Le ministre des Médias qui a la faiblesse de croire en ses propres mensonges d’estimer que "partout au monde" l’établissement du calendrier électoral relève de la compétence exclusive de la Ceni. Mende fait semblant d’ignorer que des institutions du genre "Ceni" n’ont été créée que pour les républicaines bananières. C’est le cas du Congo démocratique. Sous d’autres cieux, les listes électorales sont tenues par les communes. Les élections, elles, sont organisées sous la supervision du ministère de l’Intérieur.
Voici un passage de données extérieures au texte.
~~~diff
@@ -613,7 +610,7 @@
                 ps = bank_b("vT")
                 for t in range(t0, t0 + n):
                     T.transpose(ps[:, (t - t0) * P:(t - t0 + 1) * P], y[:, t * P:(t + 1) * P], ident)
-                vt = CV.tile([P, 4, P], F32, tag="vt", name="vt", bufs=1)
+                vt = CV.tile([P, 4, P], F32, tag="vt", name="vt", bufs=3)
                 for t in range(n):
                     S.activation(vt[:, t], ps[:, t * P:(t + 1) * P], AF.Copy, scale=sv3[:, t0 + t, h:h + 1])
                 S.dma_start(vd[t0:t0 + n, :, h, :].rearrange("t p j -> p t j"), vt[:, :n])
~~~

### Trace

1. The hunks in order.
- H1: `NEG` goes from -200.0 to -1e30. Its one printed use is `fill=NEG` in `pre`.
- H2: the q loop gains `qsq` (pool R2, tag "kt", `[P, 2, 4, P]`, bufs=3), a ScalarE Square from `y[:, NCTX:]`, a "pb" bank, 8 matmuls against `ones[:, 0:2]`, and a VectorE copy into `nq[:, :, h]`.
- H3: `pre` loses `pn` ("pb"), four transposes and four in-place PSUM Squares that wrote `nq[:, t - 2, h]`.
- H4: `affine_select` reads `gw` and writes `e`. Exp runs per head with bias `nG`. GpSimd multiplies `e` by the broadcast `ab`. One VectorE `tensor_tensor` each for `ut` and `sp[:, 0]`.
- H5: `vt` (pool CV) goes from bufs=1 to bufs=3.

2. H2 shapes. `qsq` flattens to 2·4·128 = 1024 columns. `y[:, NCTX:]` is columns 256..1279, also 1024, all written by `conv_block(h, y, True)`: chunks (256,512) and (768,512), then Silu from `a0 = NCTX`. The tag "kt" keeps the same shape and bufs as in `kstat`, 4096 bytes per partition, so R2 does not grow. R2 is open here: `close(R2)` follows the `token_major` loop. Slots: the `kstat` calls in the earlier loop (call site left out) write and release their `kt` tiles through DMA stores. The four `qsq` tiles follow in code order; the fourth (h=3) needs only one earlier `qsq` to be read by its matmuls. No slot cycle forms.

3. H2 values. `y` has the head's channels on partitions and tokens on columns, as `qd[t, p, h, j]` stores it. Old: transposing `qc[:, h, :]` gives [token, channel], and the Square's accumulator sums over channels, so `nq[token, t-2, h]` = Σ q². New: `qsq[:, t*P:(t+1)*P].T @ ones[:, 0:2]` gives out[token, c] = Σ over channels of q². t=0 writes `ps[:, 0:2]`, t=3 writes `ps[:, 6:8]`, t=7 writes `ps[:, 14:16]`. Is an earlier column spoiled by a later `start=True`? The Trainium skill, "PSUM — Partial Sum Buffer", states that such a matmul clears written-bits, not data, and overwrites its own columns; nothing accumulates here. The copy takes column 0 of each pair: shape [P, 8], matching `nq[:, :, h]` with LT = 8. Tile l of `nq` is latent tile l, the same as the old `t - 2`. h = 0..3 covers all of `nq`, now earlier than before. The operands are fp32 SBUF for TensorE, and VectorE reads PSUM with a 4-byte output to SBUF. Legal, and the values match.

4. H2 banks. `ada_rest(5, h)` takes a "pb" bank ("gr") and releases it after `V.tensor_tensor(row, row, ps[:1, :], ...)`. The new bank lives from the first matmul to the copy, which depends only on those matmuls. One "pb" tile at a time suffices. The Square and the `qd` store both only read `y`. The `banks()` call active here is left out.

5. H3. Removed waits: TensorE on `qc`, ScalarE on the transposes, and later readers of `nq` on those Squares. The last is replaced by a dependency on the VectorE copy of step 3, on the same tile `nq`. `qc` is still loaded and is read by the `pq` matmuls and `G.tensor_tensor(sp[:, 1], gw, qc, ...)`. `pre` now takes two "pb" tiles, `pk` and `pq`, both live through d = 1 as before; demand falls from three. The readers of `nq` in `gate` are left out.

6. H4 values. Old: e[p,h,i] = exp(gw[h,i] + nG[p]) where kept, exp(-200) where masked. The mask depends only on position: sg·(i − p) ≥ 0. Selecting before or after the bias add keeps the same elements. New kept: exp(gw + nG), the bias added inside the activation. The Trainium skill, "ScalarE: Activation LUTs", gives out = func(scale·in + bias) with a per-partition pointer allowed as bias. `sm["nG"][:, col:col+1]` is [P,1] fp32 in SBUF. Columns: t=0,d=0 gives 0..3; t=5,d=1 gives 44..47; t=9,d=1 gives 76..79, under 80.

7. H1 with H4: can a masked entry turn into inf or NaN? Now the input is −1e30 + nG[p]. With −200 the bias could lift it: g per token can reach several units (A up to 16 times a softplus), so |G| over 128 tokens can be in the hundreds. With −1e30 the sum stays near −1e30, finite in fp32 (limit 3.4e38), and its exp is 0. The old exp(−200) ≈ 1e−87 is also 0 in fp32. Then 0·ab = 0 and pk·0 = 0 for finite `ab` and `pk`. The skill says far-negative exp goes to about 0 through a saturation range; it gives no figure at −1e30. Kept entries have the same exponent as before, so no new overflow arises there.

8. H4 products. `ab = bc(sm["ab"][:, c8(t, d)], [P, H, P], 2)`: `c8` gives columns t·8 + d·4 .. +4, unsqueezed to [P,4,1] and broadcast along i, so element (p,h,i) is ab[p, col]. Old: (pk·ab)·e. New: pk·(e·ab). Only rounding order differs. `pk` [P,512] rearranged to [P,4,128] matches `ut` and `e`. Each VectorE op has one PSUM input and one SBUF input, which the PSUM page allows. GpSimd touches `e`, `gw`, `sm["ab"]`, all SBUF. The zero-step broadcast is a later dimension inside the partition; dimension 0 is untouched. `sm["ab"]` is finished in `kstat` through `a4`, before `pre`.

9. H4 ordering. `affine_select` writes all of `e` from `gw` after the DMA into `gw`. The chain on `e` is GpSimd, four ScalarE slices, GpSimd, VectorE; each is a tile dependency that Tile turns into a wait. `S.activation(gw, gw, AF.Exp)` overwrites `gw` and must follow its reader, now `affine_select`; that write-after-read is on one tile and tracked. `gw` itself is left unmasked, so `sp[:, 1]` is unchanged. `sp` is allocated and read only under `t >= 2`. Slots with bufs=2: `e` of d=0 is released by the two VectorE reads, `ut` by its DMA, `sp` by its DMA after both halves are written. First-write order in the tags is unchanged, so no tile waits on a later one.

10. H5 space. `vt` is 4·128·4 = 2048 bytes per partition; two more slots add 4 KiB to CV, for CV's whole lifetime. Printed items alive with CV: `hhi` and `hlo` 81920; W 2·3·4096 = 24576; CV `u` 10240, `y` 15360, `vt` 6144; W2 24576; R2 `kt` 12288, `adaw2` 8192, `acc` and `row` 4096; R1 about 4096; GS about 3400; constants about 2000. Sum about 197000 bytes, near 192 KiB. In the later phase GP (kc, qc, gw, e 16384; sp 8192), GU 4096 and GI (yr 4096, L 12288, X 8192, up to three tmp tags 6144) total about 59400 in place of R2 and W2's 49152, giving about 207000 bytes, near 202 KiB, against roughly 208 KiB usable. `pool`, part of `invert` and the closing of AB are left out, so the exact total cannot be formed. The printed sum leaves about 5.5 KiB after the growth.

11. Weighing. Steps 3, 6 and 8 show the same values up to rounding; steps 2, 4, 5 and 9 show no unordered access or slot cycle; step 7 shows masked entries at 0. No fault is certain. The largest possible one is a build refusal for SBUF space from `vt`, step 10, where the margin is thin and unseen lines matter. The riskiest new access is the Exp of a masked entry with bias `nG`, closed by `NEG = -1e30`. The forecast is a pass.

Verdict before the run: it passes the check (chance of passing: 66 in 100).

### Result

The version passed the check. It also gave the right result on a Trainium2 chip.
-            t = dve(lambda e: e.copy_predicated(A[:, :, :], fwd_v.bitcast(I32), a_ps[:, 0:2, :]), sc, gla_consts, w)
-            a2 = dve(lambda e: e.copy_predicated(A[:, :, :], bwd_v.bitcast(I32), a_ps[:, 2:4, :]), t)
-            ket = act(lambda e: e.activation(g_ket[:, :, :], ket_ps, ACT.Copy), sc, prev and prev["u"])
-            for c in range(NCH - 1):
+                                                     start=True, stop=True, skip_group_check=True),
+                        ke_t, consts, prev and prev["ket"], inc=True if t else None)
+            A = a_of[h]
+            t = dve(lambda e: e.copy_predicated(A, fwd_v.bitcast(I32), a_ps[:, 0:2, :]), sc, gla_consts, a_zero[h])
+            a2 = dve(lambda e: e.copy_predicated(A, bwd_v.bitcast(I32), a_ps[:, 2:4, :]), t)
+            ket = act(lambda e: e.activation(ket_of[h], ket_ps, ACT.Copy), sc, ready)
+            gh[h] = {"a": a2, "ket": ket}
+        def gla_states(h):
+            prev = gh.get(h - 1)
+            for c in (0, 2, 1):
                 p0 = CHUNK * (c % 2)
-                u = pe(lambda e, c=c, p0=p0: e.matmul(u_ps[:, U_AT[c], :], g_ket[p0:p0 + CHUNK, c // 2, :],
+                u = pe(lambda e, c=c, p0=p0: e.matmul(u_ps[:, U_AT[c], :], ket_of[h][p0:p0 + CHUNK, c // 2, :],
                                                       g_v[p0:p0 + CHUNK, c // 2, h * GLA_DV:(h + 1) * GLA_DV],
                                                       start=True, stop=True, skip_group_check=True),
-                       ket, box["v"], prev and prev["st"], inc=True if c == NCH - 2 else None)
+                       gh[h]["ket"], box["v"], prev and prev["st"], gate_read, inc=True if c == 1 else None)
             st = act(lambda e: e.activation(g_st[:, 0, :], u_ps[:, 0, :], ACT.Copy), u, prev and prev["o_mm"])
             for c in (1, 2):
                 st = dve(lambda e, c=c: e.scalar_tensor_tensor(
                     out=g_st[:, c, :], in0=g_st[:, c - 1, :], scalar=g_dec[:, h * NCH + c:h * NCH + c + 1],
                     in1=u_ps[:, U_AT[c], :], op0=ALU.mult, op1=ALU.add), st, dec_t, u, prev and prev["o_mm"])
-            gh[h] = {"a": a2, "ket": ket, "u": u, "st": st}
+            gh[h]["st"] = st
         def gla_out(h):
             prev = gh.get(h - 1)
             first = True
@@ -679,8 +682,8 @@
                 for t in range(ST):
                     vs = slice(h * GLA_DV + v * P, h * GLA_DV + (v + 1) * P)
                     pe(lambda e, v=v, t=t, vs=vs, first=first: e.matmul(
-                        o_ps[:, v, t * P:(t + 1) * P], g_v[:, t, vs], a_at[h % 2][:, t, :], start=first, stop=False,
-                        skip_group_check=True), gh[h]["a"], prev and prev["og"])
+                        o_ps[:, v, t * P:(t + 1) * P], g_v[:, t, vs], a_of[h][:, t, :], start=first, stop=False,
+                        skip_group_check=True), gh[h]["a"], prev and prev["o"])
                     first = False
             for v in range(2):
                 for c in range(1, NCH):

Samedi 7 juin, sortant du Palais du peuple où il a été déposé le rapport annuel de la Ceni au Bureau de l’Assemblée nationale, Apollinaire Malumalu n’a pas dit autre chose : «"L’établissement du calendrier, ce sont les prérogatives de la Ceni. Et il en est ainsi partout au monde (...). Et le calendrier est la somme de plusieurs contraintes liées au processus électoral. Ce n’est pas question de dire ‘vous êtes pour ou vous êtes contre’ ; c’est de savoir la faisabilité des élections.» Mende et Malumalu ont sans soute sur instruction de la "haute hiérarchie". 

Un politologue de commenter : "Le clan kabiliste est manifestement décidé à croiser le fer avec la communauté internationale. C’est un combat perdu d’avance du fait de la très grande dépendance du Congo face à cette même communauté internationale. La pression exercée par la communauté internationale est plus que nécessaire pour prévenir les irrégularités et autres fraudes de la part d’un gouvernement habitué à tricher". Et de conclure : "Mende rappelle bizarrement ce ministre de l’Information de Saddam Hussein qui clamait la victoire des forces irakiennes sur les GI’s alors que la situation était contraire...".